Additionally, those who make what could be life or death decisions can and will be held accountable. That is a tremendously heavy burden for any individual who happens to be in charge “at the moment,” should something like a shooting or other unforeseen incident occur. Unfortunately, this has become the legal and societal threshold that has been set by this verdict, as well as others. [See the article by Sara Lipka in The Chronicle of Higher Education, “Jury Holds Virginia Tech Accountable for Students’ Deaths, Raising Expectations of Colleges,” for additional insight.]

Ignorance, unpreparedness, and ineptitude are never acceptable in any personal or professional environment but when lives are at stake in an emergency, they are even more intolerable.

It is now part of the price and challenge that come with today’s leadership of institutions and facilities of all types. Educators become educators because they want to teach, just as administrators become administrators in institutions because they want to lead them. The same holds true for building managers, business owners, shopkeepers, sports stadium operators, and so forth. Every person in positions of these types does what they do for unique and personal reasons, but there is now the added responsibility of safeguarding people in their care from hazards of all types. I think that is an impossible, if not unbelievable, standard to set.

WTC 1993 bombing ATF

Damage to the World Trade Center caused by the 1993 car bombing. A jury found the Port Authority of New York and New Jersey responsible for the fatalities suffered due to the attack. ATF photo via Wikimedia Commons

No one, not Nostradamus, nor the crystal ball reading gypsy at the beach, can accurately tell you how events will play out. In terms of emergencies, trying to read what is going to happen in those situations is even more problematic, but unfortunately, it has become the unattainable standard that the public and now juries are willing to impose.

Think of it this way: If the Port Authority of New York & New Jersey can be found doubly liable for the actions of terrorists in the 1993 World Trade Center attacks that killed six and wounded hundreds more, given the fact that they didn’t bomb the buildings, it goes without saying that jurors would similarly find Virginia Tech negligent for the murders committed by Seung-Hui Cho on its campus. That is exactly what happened in these two tragic cases.

In so many ways, this type of unattainable standard does not make sense, especially given the fact that the Port Authority and Virginia Tech officials had no hand in the bombings or murders that took lives at their respective facilities. They were an office building complex and university campus, respectively, going about their daily business when all hell –literally – was let loose by forces that were beyond their control. All of the security efforts, emergency protocols, and preparedness efforts they may have had prior to these tragic events occurring seem to make no difference to a jury when it tells you, “ You’re negligent,” “You’re liable,” and “You should have seen it coming.”

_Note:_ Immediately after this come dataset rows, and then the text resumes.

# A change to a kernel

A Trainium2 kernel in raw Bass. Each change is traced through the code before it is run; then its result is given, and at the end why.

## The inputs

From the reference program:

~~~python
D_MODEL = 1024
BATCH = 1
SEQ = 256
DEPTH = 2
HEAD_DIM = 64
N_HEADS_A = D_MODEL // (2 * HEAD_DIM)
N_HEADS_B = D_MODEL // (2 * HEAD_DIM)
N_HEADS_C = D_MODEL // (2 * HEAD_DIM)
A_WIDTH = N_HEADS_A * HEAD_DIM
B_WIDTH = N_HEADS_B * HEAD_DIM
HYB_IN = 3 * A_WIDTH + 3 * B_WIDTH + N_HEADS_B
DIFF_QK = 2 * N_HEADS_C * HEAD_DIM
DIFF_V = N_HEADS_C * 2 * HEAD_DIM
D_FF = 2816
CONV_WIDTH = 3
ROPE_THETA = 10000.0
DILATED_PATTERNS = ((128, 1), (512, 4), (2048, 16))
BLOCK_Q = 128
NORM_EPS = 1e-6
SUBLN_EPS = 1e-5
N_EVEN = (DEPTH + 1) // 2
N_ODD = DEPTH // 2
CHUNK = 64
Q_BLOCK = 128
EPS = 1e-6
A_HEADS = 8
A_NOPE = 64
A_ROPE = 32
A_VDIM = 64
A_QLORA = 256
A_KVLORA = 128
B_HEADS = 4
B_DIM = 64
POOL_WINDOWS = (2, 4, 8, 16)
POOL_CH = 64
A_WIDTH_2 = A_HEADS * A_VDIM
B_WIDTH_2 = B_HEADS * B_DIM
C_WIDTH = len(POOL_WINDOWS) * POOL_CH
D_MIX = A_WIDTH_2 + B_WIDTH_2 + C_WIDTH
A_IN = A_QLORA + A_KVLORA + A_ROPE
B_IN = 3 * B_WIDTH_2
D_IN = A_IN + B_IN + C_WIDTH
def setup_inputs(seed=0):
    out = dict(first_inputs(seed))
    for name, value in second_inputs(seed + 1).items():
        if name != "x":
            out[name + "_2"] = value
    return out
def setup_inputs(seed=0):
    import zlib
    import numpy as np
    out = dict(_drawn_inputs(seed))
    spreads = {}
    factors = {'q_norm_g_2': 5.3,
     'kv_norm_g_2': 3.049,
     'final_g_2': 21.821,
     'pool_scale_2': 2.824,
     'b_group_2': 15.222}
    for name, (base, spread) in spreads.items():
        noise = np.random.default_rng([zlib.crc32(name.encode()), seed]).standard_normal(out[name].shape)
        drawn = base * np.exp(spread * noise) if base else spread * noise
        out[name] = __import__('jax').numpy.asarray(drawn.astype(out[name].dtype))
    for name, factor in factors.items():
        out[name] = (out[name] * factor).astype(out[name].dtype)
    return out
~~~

The 9/11 Commission was absolutely right to castigate our government and its citizenry for its “failure of imagination” in not thinking a spectacular terrorist attack might occur, but unless someone has a time machine that allows them to see the headlines of the next 24 hours, the added burden of liability is an absolute guarantee for anyone following a truly “bad day.”

I guess it goes along with the historical scar that will be there forever more, never forgotten by history.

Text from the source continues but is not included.